Les individus dépassent au niveau psychologique cette dimension monétaire contraire à l’éthique. En orientant la perception de la maternité de substitution vers un échange considéré comme un don et un contre don, il est possible de dépasser cette logique monétaire en basculant vers une logique relationnelle. Le critère essentiel à un tel basculement est le maintien du lien entre la mère porteuse et l’enfant. Si le lien est conservé, cela veut dire que les relations établies pendant la gestation pour autrui dépassent la commercialisation et ne se situent pas dans le

simple échange limité dans le temps. La place et l’importance de la mère porteuse sont reconnues ainsi que le fait qu’elle sera toujours la femme qui a donné la vie à l’enfant. La conservation de ce lien permet aussi d’éviter l’abandon de l’enfant. Si les individus posent ce regard sur la maternité de substitution et si la relation de filiation biologique perdure entre la mère et l’enfant, alors la maternité de substitution pourra être perçue de manière positive et constructive. Le dépassement de la dimension monétaire à travers le maintien de la relation est ce qui permettra de rendre cette pratique psychologiquement favorable pour l’enfant qui est né de maternité de substitution commerciale et de ne pas entraver sa construction identitaire.

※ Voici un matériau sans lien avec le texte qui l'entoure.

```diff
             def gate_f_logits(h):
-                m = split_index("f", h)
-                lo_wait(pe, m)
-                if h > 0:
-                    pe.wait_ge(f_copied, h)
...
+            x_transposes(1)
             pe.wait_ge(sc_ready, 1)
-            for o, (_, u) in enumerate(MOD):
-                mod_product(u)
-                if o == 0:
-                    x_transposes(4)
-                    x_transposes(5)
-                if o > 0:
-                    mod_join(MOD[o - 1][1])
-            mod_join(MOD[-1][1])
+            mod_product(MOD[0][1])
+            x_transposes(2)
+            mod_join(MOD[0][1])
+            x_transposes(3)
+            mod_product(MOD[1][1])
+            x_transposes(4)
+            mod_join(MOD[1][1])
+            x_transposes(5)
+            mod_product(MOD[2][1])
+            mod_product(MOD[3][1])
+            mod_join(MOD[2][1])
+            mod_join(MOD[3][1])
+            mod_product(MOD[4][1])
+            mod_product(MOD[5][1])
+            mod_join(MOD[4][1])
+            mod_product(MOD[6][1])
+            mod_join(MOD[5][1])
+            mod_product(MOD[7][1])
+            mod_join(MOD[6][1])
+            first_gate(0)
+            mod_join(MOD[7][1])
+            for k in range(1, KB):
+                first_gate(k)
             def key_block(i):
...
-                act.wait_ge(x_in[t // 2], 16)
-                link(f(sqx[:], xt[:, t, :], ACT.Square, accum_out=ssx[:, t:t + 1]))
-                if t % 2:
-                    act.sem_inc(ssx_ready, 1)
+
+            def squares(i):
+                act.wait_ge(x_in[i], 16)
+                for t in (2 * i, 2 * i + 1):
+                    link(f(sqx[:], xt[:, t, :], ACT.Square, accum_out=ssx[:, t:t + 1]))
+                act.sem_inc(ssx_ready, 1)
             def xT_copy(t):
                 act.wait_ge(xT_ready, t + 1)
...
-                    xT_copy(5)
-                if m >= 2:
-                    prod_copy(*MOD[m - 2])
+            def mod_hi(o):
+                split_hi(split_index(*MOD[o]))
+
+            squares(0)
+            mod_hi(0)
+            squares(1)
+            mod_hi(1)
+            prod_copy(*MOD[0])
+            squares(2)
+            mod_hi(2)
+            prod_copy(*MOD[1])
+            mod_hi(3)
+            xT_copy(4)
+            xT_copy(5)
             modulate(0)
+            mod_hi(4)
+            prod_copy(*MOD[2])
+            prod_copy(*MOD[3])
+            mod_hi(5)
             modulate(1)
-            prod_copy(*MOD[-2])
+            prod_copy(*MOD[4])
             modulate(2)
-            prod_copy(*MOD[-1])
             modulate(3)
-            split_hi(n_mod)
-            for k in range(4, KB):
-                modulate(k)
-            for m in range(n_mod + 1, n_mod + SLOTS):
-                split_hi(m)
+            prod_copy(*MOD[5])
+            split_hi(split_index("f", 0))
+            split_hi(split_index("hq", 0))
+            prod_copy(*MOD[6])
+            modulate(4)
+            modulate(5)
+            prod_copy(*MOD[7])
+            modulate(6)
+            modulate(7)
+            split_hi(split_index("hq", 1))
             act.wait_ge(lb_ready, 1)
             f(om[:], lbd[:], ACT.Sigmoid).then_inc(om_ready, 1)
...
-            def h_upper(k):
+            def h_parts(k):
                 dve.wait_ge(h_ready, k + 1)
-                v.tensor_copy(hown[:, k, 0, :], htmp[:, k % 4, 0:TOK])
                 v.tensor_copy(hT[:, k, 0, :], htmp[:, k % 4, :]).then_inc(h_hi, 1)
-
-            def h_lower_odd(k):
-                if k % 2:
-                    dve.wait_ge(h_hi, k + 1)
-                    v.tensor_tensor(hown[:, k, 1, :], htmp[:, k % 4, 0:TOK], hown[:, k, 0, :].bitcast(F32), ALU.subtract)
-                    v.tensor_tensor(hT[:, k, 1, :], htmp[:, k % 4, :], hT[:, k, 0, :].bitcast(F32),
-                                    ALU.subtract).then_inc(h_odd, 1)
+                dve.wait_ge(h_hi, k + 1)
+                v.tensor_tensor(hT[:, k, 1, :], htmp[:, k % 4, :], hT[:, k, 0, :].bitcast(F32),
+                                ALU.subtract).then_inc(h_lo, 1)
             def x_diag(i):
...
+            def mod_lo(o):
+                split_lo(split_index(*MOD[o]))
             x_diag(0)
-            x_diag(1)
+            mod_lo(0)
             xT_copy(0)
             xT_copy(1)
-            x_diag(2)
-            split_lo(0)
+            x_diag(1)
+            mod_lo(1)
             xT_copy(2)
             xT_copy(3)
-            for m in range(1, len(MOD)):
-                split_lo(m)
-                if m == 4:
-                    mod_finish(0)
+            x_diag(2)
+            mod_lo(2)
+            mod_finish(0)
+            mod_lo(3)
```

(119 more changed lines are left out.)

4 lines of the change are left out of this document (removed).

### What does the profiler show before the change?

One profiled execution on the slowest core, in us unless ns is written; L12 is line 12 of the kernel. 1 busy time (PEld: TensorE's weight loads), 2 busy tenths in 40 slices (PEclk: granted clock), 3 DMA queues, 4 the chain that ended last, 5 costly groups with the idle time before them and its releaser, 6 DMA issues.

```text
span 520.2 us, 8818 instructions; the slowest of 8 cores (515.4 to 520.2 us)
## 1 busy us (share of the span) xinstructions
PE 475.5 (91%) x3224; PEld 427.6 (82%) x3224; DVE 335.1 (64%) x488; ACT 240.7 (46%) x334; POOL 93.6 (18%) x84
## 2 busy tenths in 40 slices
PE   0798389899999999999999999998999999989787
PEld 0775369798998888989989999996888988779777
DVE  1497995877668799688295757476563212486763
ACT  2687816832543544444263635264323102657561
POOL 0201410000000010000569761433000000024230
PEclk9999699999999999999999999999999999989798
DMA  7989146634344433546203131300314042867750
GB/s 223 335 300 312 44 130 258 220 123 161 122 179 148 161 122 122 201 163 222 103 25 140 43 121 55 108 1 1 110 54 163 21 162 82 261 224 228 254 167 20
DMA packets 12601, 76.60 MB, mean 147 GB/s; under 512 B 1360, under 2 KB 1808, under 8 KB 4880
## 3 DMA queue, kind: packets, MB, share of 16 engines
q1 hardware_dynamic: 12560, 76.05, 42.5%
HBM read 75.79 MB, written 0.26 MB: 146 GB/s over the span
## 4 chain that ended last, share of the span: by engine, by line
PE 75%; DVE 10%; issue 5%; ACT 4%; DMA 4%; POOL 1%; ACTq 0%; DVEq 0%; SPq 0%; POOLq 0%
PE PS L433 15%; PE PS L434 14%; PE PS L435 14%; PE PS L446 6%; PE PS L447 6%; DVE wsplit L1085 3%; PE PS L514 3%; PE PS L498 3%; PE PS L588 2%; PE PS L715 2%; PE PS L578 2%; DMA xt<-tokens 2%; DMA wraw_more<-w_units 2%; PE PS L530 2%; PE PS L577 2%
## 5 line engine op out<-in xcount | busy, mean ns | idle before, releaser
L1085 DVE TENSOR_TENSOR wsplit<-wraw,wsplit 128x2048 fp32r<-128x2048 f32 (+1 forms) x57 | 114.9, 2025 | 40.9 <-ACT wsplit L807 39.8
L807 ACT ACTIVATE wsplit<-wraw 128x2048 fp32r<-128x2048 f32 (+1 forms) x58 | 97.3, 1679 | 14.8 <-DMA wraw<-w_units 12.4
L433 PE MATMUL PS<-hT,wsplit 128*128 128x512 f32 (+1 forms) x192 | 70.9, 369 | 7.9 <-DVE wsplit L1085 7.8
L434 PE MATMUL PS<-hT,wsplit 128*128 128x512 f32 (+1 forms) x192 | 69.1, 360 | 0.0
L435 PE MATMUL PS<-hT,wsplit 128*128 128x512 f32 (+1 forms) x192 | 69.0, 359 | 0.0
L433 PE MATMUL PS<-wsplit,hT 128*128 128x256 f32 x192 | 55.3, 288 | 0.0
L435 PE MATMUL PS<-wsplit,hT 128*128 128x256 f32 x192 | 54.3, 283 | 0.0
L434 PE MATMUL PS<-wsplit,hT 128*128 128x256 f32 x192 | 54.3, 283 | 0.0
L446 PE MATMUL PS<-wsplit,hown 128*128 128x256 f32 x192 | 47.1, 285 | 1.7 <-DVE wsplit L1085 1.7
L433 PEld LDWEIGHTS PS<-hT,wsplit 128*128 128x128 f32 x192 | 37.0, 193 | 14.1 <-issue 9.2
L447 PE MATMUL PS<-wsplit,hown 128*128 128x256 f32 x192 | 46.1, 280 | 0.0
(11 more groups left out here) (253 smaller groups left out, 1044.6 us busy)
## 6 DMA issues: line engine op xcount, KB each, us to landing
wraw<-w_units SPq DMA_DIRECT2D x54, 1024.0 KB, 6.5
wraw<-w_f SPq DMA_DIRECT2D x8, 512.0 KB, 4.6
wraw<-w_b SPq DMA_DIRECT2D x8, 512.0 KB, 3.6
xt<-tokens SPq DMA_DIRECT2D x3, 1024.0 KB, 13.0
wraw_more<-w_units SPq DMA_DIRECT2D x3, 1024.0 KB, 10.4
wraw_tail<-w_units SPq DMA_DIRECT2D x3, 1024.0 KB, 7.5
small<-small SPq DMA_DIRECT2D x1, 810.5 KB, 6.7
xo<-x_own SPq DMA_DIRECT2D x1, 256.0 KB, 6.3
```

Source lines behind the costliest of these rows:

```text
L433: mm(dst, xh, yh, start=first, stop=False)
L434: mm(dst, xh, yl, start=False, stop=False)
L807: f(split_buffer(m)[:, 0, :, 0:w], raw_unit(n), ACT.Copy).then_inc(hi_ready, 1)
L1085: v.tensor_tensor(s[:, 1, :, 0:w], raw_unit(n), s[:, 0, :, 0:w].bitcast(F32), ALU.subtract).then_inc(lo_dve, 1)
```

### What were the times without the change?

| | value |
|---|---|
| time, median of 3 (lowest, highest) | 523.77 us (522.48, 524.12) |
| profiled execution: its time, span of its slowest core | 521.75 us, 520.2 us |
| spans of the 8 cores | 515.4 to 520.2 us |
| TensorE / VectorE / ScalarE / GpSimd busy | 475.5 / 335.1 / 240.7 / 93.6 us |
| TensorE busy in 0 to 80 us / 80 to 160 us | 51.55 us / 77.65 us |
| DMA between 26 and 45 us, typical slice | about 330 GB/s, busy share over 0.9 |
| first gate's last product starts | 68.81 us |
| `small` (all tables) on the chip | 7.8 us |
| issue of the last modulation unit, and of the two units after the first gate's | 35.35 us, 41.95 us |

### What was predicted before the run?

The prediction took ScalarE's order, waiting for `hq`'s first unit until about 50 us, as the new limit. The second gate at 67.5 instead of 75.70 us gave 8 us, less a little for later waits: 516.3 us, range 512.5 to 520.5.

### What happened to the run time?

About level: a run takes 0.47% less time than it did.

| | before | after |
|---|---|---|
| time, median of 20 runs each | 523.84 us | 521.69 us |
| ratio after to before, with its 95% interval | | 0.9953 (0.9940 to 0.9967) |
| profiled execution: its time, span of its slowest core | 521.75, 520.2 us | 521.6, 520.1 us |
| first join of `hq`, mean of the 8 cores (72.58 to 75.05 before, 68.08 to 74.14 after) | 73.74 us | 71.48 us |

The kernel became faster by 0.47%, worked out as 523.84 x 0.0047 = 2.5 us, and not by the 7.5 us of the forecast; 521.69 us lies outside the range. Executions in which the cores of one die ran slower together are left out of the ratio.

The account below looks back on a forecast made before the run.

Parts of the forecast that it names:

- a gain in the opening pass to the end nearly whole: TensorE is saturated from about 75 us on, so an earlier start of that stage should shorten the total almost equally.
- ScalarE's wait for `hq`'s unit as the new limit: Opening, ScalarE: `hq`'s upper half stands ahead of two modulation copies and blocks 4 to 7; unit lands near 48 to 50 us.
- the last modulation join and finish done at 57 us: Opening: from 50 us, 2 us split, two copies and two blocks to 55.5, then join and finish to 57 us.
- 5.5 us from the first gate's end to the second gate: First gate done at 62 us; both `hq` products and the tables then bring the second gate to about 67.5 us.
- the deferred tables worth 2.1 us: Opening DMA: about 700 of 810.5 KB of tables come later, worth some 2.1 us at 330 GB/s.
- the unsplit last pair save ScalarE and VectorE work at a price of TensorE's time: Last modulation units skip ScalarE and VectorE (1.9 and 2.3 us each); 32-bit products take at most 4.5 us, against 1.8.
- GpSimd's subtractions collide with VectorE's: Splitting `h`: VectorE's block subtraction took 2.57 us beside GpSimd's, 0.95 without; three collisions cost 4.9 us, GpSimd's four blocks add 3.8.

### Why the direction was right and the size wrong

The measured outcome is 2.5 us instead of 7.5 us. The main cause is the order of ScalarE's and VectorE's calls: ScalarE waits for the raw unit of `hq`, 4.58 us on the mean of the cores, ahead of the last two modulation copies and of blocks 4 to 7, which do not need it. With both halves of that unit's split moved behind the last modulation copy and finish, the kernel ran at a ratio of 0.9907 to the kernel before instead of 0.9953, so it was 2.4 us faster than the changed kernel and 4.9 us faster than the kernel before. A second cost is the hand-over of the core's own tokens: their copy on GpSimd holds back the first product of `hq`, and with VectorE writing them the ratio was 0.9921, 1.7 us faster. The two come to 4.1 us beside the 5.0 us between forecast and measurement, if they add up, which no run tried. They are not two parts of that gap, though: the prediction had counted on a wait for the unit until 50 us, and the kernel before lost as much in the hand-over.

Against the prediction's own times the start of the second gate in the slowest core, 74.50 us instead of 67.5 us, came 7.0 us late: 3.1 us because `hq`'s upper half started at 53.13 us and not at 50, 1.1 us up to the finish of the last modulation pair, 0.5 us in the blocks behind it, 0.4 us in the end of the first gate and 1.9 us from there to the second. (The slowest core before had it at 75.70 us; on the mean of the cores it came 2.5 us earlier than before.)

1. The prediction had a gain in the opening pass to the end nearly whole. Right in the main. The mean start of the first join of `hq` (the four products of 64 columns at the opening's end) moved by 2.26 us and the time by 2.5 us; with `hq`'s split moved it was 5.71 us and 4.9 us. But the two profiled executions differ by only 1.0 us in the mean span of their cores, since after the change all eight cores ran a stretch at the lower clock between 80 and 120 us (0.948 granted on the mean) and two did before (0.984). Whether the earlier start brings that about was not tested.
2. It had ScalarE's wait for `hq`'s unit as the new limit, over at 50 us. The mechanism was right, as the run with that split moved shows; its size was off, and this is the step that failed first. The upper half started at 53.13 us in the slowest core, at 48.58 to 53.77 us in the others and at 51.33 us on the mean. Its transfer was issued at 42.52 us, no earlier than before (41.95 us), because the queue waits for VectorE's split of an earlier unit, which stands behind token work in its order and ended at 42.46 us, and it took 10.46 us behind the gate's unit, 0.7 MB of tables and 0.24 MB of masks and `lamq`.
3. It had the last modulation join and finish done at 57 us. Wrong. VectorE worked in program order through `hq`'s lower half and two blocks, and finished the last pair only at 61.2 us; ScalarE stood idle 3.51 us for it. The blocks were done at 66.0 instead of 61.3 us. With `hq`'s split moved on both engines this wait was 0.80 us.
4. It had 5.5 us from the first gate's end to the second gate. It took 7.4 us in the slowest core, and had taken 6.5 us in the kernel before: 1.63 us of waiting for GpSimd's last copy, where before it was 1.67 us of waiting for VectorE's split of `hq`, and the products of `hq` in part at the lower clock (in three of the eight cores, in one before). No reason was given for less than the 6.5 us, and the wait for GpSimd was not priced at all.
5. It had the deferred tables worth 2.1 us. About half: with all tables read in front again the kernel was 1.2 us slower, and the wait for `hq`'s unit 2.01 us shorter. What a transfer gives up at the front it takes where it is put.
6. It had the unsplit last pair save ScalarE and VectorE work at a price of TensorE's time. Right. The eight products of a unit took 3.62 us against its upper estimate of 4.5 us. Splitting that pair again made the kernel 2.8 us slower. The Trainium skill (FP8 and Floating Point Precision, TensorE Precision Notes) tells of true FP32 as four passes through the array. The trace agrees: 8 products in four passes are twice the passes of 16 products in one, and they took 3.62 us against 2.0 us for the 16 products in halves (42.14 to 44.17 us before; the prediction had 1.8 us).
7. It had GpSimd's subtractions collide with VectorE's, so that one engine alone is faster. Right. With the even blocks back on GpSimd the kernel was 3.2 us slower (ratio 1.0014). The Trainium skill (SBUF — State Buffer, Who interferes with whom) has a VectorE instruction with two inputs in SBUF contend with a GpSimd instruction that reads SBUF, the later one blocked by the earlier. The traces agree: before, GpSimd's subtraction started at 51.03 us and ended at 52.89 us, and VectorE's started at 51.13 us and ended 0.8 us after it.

Pour que cette conception du don et du contre don fasse sens, il faut alors que tous les protagonistes soient dans cette logique, y compris les sociétés intermédiaires qui doivent se positionner dans une logique d’accompagnement des parents d’intention et de la mère porteuse et non dans une logique marchande où le but est de faire du profit. Pour ce faire, il est nécessaire que la gestation pour autrui du don et du contre don soit fermement encadrée de la part de l’Etat et qu’il y ait un réel suivi des pratiques afin de ne pas retomber dans la gestation pour autrui commerciale où l’enfant est considéré comme un objet de transaction.

Cette situation se trouve donc dans une zone grise puisqu’elle se situe à la croisée de deux points de vue différents. En restant dans l’optique du droit de l’enfant à la préservation de son identité, elle peut être considérée comme favorable du point de vue psychologique mais inacceptable du point de vue éthique, la transaction commerciale ne respectant pas la dignité de l’enfant. La dimension financière est contrebalancée par des considérations psychologiques positives et constructives. Elle n’est pas annulée mais elle est resituée dans un contexte plus large. Cette zone grise appelle donc à un débat épineux puisqu’elle oppose le principe contraire à l’éthique qui est le fait d’échanger une somme d’argent pour un enfant, au fait que sans cette rémunération, nombre de mères porteuses ne se seraient pas engagées dans ce projet. Même dans des circonstances favorables pour son développement, l’enfant ne serait jamais venu au monde. C’est donc à la société de se positionner et de légiférer selon la conception choisie.